§ **SUPPLIED DATA**
___

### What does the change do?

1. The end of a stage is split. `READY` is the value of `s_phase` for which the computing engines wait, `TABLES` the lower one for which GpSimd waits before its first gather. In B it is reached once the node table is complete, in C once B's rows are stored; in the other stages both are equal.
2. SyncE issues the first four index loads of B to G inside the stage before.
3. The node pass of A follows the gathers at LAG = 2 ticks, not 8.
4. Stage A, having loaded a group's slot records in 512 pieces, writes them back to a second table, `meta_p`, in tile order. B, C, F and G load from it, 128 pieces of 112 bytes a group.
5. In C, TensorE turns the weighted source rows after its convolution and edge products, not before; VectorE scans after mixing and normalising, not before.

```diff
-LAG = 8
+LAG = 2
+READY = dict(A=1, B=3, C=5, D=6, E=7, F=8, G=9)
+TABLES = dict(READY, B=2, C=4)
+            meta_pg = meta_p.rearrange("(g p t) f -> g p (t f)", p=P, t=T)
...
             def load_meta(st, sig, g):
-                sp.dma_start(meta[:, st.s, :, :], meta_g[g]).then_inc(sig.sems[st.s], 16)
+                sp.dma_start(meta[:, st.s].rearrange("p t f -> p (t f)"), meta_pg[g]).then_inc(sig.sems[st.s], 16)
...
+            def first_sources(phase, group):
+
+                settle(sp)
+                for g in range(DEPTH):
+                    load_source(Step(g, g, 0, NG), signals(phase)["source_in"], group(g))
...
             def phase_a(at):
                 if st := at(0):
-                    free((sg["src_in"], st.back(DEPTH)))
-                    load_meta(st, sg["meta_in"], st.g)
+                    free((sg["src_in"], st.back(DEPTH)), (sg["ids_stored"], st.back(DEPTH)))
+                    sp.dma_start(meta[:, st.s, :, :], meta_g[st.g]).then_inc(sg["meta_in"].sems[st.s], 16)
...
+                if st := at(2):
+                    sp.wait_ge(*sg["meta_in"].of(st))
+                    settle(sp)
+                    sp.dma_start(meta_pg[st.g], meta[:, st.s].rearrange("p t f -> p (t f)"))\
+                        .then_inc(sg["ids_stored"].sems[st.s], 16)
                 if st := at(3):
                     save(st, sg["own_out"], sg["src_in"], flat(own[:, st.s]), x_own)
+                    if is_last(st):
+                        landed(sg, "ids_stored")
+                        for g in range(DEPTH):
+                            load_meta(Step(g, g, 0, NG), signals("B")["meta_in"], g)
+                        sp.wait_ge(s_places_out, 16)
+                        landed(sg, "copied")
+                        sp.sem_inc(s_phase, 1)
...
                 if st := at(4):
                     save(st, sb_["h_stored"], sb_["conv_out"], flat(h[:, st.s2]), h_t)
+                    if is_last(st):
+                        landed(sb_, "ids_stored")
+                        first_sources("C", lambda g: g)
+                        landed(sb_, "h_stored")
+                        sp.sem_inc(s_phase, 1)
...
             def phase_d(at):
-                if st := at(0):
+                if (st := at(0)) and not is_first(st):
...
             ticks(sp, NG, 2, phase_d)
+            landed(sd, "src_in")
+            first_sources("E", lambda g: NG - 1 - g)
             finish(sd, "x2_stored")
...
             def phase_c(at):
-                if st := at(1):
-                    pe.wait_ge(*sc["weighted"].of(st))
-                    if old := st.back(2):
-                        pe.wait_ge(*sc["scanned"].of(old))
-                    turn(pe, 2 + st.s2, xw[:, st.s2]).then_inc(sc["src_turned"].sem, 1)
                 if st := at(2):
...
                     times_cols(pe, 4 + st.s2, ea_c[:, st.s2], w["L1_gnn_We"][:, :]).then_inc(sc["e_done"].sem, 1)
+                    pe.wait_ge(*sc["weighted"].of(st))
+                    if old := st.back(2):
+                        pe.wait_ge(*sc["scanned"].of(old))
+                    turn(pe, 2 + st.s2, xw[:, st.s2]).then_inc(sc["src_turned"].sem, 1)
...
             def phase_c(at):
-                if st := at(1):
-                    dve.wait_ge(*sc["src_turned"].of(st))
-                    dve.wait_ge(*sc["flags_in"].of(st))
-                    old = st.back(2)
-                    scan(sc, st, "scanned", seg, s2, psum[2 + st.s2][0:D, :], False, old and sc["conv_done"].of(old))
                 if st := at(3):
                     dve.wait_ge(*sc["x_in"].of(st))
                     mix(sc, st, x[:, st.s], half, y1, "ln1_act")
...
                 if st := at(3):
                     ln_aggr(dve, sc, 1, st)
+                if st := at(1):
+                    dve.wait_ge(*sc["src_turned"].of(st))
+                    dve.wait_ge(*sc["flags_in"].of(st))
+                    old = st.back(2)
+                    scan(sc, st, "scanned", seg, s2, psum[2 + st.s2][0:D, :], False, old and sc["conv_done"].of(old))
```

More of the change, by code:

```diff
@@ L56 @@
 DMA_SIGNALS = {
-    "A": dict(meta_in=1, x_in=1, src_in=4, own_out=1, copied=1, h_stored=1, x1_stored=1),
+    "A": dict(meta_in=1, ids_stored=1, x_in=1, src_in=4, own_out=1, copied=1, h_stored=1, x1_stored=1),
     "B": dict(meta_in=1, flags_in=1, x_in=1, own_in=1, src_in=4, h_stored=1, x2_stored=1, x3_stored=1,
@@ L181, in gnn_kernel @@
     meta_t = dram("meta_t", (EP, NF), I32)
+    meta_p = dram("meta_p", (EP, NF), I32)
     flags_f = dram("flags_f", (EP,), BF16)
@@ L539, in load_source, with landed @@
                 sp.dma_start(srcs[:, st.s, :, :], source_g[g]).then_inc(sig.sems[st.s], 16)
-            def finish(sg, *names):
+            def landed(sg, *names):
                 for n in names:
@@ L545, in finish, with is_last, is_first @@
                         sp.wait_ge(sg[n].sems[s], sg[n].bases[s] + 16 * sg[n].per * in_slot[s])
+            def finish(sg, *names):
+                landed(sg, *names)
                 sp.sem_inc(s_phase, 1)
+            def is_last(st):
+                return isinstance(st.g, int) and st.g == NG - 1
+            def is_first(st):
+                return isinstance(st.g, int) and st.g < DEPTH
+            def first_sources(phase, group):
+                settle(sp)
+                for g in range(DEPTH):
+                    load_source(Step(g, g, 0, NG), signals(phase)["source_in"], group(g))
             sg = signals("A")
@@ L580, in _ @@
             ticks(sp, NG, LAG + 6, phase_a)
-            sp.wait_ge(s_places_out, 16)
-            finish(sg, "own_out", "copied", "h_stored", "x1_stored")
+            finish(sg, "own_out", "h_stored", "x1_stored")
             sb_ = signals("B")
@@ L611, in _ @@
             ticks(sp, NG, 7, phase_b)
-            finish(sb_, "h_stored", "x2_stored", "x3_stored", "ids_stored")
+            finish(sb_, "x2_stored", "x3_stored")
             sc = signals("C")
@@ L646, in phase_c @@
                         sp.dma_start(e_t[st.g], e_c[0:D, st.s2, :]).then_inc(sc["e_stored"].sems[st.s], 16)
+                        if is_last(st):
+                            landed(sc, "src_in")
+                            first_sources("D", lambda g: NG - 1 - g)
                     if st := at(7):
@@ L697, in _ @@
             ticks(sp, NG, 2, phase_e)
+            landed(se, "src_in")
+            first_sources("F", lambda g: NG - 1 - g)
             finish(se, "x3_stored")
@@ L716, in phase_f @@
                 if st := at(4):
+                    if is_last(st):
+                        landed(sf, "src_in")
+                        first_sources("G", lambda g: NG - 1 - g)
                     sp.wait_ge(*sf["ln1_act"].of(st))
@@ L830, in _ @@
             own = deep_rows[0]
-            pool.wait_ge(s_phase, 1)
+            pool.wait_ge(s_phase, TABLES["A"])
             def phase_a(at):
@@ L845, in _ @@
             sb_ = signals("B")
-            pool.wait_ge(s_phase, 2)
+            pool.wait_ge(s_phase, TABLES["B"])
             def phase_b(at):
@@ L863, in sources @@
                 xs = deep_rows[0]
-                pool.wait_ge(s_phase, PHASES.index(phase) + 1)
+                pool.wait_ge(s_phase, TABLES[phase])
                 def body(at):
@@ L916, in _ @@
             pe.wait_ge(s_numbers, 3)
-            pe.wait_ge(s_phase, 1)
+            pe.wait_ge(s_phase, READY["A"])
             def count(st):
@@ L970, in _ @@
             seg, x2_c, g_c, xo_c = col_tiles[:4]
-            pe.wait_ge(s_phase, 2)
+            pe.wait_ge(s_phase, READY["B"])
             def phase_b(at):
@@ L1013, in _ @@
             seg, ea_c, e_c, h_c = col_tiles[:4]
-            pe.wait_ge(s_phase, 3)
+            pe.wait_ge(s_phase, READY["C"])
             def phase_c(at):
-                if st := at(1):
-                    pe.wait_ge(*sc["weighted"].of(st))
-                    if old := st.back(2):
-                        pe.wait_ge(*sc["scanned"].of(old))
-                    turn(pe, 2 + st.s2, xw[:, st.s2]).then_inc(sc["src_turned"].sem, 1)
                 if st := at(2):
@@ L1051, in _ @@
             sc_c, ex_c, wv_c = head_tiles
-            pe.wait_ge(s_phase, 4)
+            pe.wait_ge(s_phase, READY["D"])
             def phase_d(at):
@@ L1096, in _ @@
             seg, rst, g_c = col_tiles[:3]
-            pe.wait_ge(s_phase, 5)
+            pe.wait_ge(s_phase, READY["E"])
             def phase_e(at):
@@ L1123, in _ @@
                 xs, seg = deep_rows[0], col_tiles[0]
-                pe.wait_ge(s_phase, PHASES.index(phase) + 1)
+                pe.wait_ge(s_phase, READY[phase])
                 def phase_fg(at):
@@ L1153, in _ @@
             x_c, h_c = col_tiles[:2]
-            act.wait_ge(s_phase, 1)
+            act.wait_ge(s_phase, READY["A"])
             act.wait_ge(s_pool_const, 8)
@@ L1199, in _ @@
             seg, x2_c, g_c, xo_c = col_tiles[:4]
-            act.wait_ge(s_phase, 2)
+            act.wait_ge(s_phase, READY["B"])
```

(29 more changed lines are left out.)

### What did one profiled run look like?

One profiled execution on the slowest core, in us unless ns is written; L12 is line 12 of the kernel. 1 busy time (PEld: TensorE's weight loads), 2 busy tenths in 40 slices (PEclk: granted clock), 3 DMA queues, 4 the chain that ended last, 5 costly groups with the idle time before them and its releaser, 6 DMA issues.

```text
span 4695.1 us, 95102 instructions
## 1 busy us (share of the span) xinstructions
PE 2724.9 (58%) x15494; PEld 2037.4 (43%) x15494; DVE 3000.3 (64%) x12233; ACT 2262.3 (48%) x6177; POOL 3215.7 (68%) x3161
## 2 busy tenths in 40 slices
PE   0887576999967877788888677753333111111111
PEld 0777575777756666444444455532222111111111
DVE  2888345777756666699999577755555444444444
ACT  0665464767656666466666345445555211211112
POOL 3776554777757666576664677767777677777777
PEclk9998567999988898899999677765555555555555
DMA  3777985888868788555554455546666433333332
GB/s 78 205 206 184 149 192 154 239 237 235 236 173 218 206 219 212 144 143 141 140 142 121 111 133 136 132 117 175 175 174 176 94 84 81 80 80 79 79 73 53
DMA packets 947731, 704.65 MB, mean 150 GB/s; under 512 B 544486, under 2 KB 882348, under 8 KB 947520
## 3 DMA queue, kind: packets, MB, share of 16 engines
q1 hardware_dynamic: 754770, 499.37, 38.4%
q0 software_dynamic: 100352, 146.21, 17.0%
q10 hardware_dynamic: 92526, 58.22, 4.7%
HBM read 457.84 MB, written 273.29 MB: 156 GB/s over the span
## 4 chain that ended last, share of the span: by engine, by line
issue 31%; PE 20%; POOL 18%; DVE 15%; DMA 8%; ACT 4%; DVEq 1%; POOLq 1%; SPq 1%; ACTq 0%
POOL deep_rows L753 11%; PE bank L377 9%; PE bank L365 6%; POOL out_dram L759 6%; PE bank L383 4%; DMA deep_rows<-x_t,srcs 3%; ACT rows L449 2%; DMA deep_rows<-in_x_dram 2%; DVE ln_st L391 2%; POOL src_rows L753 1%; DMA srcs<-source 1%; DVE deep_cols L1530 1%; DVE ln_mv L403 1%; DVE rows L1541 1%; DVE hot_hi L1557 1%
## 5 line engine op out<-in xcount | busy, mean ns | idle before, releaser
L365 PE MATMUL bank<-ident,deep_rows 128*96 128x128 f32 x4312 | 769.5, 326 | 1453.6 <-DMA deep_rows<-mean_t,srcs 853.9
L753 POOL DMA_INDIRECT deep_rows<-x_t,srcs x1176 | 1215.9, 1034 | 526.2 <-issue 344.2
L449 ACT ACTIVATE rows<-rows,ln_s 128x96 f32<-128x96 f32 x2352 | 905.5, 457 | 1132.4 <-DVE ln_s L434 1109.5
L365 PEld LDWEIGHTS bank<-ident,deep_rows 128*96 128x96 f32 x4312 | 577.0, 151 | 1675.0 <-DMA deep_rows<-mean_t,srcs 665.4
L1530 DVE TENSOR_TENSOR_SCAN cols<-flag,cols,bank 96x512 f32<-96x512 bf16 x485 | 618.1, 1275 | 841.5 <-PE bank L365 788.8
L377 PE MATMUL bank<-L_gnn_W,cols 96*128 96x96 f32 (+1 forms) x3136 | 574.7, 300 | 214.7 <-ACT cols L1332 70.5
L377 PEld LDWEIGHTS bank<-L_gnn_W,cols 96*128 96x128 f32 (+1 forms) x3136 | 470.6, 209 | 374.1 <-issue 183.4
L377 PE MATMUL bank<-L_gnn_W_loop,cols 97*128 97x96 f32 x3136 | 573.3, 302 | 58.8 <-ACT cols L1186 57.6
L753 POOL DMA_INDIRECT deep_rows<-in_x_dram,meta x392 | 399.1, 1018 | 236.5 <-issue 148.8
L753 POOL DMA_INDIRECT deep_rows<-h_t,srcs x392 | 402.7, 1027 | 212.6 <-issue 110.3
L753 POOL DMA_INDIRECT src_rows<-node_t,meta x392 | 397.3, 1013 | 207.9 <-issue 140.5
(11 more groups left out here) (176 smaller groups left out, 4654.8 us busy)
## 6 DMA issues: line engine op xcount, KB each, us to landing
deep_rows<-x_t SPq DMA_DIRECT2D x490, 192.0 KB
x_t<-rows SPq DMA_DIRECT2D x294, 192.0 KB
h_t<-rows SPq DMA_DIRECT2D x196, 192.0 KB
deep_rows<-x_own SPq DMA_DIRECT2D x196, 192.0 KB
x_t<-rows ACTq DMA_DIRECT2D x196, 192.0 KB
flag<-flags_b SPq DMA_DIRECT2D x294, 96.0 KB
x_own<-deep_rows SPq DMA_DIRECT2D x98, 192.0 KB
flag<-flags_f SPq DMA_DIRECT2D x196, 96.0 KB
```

___

§ **GOAL OF THE EXERCISE**
Only the lines from the opening of the material through the line with "4. Stage A, having" should be echoed, exactly as written.

§ **COMPLETED EXERCISE**
### What does the change do?

1. The end of a stage is split. `READY` is the value of `s_phase` for which the computing engines wait, `TABLES` the lower one for which GpSimd waits before its first gather. In B it is reached once the node table is complete, in C once B's rows are stored; in the other stages both are equal.
2. SyncE issues the first four index loads of B to G inside the stage before.
3. The node pass of A follows the gathers at LAG = 2 ticks, not 8.
4. Stage A, having loaded a group's slot records in 512 pieces, writes them back to a second table, `meta_p`, in tile order. B, C, F and G load from it, 128 pieces of 112 bytes a group.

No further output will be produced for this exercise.